Pork Dorks ’11

So this past Saturday, we roasted a pig in our backyard. (Note to concerned parties: contains photos of said pig. So, do what you gotta do. Also contains photos of beer, guns, and shenanigans, so… you know, an average Friday night in West Brownsville.)
Planning for this started months ago, but first shift for set-up showed up around 1:00 in the morning on Saturday. Actually, I got a text around midnight that the boys were out in the pavilion fishing and listening to Anti-Flag, so I headed out a little early.

 

 

The spit was mostly constructed, since we’ve done chicken roasts before.
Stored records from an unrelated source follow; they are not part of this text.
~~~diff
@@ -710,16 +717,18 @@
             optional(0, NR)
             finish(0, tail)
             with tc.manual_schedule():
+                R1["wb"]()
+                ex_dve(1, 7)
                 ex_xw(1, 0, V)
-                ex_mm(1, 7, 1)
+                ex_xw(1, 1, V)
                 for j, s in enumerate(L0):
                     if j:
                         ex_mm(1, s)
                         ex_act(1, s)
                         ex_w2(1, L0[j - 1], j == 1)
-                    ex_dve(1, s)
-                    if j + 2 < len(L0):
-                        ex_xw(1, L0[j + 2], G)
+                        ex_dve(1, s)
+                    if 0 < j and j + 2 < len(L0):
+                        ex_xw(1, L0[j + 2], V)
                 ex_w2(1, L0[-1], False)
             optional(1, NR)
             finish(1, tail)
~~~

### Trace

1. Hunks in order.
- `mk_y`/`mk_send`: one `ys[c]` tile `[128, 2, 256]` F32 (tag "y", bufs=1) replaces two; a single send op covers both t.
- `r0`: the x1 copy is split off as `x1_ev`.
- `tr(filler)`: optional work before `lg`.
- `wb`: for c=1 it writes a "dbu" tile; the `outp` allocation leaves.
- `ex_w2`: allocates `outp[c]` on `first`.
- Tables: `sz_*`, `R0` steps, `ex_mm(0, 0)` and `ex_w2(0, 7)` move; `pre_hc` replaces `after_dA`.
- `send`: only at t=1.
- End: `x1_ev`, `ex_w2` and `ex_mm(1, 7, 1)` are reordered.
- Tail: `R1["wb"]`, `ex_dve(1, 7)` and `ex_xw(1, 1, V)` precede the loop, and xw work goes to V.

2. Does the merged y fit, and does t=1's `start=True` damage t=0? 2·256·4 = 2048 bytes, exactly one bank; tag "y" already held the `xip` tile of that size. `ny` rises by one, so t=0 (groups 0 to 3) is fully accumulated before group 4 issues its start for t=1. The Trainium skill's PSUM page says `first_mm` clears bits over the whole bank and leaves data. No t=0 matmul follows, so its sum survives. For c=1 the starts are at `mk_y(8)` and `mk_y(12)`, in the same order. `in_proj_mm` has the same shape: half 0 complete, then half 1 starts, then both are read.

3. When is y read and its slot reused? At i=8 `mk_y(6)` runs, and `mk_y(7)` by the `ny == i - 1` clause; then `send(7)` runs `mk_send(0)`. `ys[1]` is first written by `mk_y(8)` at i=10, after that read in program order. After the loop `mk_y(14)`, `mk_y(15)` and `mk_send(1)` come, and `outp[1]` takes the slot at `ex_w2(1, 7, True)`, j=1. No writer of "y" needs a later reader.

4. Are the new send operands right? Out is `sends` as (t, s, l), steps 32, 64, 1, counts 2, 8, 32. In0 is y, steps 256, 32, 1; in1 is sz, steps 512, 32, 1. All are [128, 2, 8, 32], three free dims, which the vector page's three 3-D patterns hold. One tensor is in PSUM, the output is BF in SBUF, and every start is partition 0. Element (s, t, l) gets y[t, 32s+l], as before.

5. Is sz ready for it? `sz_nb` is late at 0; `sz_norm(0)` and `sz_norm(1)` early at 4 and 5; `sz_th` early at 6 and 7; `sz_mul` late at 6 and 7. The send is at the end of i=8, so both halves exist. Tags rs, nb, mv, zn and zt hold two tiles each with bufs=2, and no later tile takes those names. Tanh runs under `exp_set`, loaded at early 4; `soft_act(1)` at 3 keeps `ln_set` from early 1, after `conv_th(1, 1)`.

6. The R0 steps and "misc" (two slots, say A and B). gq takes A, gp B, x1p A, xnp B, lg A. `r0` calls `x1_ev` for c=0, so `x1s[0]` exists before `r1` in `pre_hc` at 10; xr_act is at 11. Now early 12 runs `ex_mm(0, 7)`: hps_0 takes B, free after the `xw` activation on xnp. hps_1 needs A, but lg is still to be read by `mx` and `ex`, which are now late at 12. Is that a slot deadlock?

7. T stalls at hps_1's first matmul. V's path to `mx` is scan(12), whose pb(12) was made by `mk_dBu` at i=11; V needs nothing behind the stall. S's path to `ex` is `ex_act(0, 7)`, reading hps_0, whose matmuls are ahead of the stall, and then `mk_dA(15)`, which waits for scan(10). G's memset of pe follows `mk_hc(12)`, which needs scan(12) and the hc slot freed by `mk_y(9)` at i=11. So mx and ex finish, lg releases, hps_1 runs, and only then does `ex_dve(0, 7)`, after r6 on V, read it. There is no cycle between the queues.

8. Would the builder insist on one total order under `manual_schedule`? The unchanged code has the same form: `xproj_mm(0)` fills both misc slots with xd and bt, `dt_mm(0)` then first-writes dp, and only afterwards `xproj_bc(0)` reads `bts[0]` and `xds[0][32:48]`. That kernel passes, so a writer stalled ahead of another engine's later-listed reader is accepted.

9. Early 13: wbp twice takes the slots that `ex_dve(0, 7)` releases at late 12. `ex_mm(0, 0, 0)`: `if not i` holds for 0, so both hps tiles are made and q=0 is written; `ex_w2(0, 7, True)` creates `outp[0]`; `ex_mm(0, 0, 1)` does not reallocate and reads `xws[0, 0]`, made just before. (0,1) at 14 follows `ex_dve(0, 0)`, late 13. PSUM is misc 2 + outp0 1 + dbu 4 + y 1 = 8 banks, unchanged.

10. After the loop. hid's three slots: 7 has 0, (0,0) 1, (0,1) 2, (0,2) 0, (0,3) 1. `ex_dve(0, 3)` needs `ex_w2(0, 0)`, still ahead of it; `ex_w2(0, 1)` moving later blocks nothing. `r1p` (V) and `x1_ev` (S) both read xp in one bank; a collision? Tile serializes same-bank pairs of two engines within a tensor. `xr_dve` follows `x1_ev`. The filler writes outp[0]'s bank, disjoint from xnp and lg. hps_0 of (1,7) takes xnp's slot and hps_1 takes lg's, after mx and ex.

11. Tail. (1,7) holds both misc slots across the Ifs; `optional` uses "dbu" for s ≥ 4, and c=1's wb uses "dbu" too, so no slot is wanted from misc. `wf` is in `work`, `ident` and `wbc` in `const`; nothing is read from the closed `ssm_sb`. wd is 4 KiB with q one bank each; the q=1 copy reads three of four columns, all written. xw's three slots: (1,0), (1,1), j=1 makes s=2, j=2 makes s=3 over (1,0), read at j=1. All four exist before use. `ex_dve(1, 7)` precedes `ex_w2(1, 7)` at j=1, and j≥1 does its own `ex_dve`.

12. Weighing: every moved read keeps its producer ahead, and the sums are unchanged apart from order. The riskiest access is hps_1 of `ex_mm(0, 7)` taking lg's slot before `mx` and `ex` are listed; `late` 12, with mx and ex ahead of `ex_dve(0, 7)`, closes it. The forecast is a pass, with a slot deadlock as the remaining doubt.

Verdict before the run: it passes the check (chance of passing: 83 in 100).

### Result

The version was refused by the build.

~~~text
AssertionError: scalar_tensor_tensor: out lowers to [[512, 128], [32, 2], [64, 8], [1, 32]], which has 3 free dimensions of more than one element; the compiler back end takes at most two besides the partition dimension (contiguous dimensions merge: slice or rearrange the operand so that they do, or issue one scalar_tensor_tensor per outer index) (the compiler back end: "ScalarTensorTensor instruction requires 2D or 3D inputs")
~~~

It took a little bit of custom welding, though, and some extra set-up.

 

 

We also needed Adam to MacGyver together a holster for the thermometer.

 

 

I had my ISO set to about one billion.

 

 

Set-up’s dirty work.

 

 

 

 

Since roasting an entire pig wasn’t enough, they went ahead and stuffed it with brats and sauerkraut.

 

 

I didn’t know there would be hammering involved.

 

 

 

 

I think you’re a bit late on that one. The boys informed us that you just don’t come to West Brownsville at 3:00 in the morning NOT strapped. Good to know.

 

 

Getting it from the truck to the spit was a bit of an event.

 

 

Once we got everything set up, it was mostly just a matter of baby-sitting the spit. I made mountain pies for the crew, and went to bed sometime around 5 a.m.

 

 

The roast itself was a blast. There were already people showing up when I got out of bed, and I spent more time running around, greeting folks, and trying to get food than I did taking pictures. Plus, once the rest of the band showed up I was busy playing fiddle. We never did an official count, but John thought we had around 90 people there over the course of a day. The boys got shirts and chefs hats made for the occasion.

 

 

Abby has a new BFF.

 

 

 

 

It was a good time, and for those that missed it, the boys are already planning another one.